Acaso sea uno de los objetos de mobiliario urbano más antiguos. Puede que le superan algunas farolas. Los mojones de carreteras de las imágenes provienen de 1939, y los técnicos los conocen como los hitos del Plan Peña, que fue el ministro responsable de ordenar su colocación por todo el territorio en aquella lejana pero significativa fecha. El mojón es un indicador kilométrico, marca la distancia desde el inicio de la carretera hasta cada punto donde está situado a lo largo de una vía, como información para quienes circulan por ella. Pero hoy nadie los considera, son huellas de un pasado superado por los cambios técnicos en toda la escala de la circulación. Modernos rótulos del Ministerio de Transportes y Movilidad y de la DGT confraternizan con las informaciones que proporcionan los GPS.

Lo mojones se sienten ya compañeros jubilados de otros hitos del pasado, que también hay que conservar. De los miliarios romanos, que contaban las millas de un recorrido. De los leguarios de épocas más modernas, en que se calificaba la distancia por leguas. De los postes indicadores en piedra del siglo XIX. 

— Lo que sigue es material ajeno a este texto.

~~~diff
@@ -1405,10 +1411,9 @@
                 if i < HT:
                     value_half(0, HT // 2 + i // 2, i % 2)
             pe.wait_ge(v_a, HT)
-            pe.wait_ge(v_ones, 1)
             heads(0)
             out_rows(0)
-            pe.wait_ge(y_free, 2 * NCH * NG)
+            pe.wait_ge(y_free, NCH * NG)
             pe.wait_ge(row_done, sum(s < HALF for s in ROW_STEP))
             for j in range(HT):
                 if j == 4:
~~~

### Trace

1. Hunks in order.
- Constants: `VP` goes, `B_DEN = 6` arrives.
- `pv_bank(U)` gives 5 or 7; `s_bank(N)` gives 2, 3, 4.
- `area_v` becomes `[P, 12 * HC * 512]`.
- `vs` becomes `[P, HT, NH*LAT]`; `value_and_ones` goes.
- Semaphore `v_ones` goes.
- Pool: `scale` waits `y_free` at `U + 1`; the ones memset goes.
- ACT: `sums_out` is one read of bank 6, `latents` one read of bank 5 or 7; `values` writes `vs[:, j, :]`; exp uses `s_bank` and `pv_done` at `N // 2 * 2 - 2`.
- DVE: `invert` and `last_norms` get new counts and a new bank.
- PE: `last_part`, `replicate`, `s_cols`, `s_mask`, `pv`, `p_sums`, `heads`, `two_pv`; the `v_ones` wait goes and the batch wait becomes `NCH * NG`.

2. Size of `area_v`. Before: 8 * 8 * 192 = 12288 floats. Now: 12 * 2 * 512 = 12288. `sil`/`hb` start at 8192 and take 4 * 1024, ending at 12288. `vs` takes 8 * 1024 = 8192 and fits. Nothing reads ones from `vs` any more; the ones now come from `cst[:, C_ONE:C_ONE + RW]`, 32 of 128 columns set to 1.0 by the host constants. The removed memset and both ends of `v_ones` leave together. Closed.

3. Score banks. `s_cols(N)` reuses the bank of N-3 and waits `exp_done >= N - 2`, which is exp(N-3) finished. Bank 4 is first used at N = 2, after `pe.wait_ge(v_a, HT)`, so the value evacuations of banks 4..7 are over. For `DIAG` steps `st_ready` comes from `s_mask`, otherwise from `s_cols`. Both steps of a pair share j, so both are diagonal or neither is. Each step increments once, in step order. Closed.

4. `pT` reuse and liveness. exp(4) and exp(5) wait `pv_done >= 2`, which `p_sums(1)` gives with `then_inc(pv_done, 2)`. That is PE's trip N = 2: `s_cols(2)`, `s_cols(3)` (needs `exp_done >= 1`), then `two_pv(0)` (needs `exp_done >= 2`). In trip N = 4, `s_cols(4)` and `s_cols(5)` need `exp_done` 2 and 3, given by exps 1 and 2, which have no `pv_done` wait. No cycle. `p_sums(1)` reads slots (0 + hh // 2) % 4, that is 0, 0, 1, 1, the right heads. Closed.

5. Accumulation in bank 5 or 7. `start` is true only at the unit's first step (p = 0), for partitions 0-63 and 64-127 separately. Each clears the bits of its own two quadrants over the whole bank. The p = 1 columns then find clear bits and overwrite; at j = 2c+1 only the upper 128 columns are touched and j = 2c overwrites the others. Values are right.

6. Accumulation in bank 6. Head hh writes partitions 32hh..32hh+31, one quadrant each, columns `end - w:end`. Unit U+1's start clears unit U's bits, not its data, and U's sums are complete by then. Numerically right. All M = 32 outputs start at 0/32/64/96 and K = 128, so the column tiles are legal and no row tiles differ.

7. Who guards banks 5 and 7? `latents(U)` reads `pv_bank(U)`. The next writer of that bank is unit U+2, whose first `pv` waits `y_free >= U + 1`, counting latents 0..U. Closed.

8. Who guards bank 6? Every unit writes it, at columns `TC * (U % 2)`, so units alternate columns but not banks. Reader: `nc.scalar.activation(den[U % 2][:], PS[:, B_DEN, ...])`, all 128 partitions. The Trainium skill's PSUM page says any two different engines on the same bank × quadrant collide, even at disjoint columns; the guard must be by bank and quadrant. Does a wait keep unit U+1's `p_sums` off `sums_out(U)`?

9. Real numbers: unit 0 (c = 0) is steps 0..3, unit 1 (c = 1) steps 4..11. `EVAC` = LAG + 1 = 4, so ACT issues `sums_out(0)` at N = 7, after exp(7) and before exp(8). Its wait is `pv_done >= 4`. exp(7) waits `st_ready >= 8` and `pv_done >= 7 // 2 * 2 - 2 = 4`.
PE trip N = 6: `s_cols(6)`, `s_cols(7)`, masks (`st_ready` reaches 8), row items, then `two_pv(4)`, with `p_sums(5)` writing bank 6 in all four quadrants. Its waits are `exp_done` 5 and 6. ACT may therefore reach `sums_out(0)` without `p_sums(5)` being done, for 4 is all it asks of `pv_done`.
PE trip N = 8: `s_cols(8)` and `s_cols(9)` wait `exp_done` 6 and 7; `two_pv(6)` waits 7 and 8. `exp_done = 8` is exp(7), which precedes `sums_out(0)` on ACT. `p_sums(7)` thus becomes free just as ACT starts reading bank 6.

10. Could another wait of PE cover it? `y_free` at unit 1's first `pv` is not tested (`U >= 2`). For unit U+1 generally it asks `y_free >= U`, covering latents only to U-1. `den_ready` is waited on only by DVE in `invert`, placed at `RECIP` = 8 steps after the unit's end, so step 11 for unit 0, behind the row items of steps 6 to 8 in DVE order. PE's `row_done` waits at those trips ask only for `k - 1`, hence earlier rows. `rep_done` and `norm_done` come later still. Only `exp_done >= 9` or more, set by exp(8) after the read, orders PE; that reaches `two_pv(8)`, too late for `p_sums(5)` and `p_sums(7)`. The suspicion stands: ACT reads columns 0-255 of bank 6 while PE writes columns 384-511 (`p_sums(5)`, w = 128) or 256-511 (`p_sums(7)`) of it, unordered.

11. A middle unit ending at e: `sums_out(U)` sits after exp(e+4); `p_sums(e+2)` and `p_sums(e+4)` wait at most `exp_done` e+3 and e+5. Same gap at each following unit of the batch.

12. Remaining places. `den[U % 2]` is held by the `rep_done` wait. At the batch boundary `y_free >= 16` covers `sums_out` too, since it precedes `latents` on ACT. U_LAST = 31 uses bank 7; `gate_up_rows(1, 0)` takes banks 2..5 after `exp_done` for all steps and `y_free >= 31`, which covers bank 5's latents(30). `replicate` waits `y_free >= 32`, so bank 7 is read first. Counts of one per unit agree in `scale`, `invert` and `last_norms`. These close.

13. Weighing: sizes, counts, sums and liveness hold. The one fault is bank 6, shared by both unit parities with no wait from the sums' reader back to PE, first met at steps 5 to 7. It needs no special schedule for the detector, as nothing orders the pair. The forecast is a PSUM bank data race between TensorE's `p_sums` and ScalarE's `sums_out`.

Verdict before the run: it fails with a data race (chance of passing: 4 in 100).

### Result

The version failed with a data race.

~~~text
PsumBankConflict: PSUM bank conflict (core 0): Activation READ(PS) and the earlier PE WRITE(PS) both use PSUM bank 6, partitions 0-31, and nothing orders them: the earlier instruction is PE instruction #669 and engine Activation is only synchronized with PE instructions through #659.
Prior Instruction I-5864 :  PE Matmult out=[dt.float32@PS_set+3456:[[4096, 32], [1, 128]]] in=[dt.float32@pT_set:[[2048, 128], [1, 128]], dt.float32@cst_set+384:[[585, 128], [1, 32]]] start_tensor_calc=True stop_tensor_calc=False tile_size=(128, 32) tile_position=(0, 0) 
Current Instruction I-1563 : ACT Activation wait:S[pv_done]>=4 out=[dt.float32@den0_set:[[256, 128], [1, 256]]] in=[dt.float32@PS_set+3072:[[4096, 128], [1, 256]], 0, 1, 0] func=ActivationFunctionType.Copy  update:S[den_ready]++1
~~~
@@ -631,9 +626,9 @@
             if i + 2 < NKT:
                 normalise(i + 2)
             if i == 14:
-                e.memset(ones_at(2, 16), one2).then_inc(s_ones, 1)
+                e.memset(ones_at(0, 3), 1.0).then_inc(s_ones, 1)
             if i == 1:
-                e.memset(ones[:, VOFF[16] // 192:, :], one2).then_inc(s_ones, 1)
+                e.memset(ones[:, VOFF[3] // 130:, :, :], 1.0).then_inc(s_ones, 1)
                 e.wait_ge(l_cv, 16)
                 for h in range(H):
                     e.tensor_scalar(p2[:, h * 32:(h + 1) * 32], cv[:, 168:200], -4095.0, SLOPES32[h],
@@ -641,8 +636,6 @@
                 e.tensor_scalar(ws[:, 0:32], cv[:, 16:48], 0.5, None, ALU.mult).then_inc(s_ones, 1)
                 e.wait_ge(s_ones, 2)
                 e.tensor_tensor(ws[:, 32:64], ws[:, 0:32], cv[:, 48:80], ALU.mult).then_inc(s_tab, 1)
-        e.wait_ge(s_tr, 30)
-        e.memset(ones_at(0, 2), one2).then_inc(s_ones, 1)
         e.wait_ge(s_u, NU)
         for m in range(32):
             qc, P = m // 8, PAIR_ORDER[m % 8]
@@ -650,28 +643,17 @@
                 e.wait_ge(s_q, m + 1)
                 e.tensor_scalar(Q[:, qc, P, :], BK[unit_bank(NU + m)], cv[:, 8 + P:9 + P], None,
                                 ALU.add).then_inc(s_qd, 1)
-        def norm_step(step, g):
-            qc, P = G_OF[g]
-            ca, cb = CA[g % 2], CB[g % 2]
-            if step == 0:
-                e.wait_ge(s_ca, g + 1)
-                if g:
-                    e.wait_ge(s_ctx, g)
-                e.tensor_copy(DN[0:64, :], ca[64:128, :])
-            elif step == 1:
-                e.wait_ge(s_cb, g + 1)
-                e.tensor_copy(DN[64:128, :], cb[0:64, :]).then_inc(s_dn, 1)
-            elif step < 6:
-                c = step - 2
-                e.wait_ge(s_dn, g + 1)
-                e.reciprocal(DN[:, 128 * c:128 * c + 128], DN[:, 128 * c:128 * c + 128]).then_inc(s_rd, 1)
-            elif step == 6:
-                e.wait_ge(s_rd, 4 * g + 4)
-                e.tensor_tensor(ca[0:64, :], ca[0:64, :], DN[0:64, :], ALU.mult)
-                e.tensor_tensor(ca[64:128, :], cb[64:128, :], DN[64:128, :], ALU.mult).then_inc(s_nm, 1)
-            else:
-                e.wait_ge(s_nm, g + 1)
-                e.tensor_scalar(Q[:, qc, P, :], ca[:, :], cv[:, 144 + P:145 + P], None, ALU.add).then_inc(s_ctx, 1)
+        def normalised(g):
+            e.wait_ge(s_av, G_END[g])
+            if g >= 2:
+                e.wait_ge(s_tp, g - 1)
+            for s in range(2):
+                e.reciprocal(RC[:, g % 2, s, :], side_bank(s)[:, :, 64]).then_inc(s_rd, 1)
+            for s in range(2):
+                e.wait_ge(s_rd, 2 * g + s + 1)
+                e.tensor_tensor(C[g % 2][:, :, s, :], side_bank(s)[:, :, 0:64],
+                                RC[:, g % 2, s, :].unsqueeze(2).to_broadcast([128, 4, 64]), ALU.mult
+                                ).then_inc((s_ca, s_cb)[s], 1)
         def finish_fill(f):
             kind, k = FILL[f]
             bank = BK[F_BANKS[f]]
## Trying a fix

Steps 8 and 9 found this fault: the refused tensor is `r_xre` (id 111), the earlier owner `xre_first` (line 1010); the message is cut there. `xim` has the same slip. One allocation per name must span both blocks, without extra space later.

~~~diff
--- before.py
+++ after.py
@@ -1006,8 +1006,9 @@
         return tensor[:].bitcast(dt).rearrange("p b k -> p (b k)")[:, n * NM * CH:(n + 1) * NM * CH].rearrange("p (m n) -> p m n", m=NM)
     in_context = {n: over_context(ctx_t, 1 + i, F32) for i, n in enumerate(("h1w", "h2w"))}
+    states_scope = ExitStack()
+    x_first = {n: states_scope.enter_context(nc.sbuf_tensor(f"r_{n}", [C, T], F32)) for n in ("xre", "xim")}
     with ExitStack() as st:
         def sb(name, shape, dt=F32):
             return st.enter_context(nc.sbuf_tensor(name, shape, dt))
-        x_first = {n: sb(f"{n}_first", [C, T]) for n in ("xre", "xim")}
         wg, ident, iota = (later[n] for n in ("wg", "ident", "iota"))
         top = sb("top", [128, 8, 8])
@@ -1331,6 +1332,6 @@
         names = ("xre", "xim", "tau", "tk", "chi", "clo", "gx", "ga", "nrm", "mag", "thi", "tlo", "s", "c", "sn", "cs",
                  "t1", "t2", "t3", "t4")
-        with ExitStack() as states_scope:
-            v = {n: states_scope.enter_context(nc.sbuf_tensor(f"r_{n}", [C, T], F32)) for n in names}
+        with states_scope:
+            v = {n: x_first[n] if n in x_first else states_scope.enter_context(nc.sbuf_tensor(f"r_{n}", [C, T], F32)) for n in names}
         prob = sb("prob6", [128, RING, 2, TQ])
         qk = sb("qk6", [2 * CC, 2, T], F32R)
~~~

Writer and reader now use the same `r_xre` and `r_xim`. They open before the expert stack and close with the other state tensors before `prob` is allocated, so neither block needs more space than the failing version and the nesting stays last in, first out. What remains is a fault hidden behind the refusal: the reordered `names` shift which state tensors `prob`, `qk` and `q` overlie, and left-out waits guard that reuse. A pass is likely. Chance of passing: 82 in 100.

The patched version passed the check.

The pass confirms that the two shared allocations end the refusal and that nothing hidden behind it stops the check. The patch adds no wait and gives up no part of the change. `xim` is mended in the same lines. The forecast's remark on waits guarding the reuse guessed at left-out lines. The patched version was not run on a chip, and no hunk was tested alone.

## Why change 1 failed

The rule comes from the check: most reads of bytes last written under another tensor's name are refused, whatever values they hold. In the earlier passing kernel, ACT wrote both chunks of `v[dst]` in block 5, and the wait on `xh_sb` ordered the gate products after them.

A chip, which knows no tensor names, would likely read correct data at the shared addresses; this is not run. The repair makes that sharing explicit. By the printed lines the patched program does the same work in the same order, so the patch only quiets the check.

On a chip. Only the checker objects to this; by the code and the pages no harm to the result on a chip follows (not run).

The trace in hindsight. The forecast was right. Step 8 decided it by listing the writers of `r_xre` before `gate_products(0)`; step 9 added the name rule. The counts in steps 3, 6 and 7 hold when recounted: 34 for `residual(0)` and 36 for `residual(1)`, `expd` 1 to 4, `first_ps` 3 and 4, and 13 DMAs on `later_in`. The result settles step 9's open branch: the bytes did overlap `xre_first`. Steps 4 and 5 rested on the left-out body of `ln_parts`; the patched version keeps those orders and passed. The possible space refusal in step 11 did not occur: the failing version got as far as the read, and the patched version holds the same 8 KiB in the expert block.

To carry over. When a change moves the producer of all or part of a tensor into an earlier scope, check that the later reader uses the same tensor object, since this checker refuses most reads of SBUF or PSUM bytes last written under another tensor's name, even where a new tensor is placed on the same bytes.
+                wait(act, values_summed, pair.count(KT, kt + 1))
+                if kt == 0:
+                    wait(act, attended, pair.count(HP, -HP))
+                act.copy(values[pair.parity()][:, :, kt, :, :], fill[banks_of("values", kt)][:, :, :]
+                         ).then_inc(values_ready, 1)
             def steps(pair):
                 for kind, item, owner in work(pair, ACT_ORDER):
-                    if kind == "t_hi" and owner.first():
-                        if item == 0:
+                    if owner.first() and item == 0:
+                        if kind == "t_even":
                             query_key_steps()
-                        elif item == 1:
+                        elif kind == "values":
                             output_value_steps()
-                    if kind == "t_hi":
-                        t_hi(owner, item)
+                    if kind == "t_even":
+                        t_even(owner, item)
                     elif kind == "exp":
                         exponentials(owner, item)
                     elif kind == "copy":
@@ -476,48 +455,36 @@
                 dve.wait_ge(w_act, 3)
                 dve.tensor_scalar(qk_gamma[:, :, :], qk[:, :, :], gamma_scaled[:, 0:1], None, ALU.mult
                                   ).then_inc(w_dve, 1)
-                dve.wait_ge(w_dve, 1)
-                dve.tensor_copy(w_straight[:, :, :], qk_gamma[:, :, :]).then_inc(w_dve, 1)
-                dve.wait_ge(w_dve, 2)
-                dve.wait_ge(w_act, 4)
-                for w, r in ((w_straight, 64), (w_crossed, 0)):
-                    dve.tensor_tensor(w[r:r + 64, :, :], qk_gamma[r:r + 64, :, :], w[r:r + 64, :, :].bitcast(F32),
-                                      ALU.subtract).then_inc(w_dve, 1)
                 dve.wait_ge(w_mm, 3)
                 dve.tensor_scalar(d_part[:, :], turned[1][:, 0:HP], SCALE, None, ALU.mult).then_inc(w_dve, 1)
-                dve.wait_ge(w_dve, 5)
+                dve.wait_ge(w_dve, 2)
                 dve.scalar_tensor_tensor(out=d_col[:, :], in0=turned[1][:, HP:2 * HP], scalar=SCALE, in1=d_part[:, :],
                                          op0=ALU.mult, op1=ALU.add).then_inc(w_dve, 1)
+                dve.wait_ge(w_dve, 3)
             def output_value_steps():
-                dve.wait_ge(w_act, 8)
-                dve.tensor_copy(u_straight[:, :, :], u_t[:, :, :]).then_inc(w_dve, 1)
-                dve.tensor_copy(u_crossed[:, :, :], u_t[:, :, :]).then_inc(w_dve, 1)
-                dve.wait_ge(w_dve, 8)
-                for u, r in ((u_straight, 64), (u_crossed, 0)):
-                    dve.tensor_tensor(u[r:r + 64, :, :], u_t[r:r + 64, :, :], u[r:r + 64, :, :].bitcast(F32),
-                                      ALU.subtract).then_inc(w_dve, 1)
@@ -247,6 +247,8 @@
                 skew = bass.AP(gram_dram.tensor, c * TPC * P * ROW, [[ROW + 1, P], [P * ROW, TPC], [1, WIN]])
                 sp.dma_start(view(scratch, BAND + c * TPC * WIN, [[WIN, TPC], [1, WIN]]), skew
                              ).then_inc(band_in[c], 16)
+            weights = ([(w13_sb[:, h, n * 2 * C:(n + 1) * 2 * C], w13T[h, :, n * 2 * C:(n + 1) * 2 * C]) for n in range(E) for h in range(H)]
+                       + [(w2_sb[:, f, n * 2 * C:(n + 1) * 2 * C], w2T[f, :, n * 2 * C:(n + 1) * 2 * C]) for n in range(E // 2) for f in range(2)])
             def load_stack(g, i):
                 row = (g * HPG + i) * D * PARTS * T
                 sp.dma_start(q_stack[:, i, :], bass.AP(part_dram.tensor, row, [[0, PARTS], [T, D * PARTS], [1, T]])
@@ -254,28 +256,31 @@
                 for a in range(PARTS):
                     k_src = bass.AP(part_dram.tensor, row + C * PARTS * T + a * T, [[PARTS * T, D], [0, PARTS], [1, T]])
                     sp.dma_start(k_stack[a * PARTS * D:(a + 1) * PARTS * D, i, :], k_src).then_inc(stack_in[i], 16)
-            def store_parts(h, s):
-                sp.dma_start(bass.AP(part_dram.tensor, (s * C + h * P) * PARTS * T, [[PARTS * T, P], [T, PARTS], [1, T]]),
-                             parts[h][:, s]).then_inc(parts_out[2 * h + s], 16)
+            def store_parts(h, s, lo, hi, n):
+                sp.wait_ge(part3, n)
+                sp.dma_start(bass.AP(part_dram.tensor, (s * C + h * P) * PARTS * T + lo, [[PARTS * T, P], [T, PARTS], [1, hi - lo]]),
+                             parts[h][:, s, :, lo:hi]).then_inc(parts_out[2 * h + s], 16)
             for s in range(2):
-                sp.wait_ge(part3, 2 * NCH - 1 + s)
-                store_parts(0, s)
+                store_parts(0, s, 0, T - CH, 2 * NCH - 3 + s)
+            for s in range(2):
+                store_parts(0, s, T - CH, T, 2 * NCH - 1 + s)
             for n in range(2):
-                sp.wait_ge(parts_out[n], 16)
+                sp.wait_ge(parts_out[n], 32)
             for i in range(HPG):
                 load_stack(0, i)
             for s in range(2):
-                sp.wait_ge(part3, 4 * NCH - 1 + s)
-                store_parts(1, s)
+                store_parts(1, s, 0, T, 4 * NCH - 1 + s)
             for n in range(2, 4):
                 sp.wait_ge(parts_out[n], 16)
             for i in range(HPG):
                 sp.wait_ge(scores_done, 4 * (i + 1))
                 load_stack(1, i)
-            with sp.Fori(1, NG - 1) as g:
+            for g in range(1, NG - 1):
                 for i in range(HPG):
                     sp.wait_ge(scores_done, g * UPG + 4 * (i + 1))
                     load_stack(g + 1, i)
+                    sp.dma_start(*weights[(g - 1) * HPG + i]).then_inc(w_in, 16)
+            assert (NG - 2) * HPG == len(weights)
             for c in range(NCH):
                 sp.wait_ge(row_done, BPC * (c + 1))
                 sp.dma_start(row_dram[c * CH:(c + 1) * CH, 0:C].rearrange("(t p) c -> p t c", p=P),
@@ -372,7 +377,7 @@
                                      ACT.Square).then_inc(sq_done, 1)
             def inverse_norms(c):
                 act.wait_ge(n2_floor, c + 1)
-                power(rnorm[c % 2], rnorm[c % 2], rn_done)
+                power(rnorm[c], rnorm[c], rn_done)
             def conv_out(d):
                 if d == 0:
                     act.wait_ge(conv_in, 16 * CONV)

Los dos mojones de las fotografías se encuentran en la misma vía. En el Paseo de Isabel la Católica, uno junto a San Nicolás, casi al lado del Puente Mayor, que marca el kilómetro 192. El otro, que no indica el kilómetro pero debe ser el 191, está al principio junto a los muros de la Academia de Caballería. Este tipo de mojones estaban tallados a cincel y martillo, con forma triangular redondeada en su cúspide. Como ya es sabido por todo quisque la banda en rojo que dice N-601 en este caso indica la carretera Nacional 601 de Madrid a Gijón, que pasa por Adanero, Valladolid y León. Larga vida como monumento a los mojones de esta avenida,que no son los únicos de la ciudad.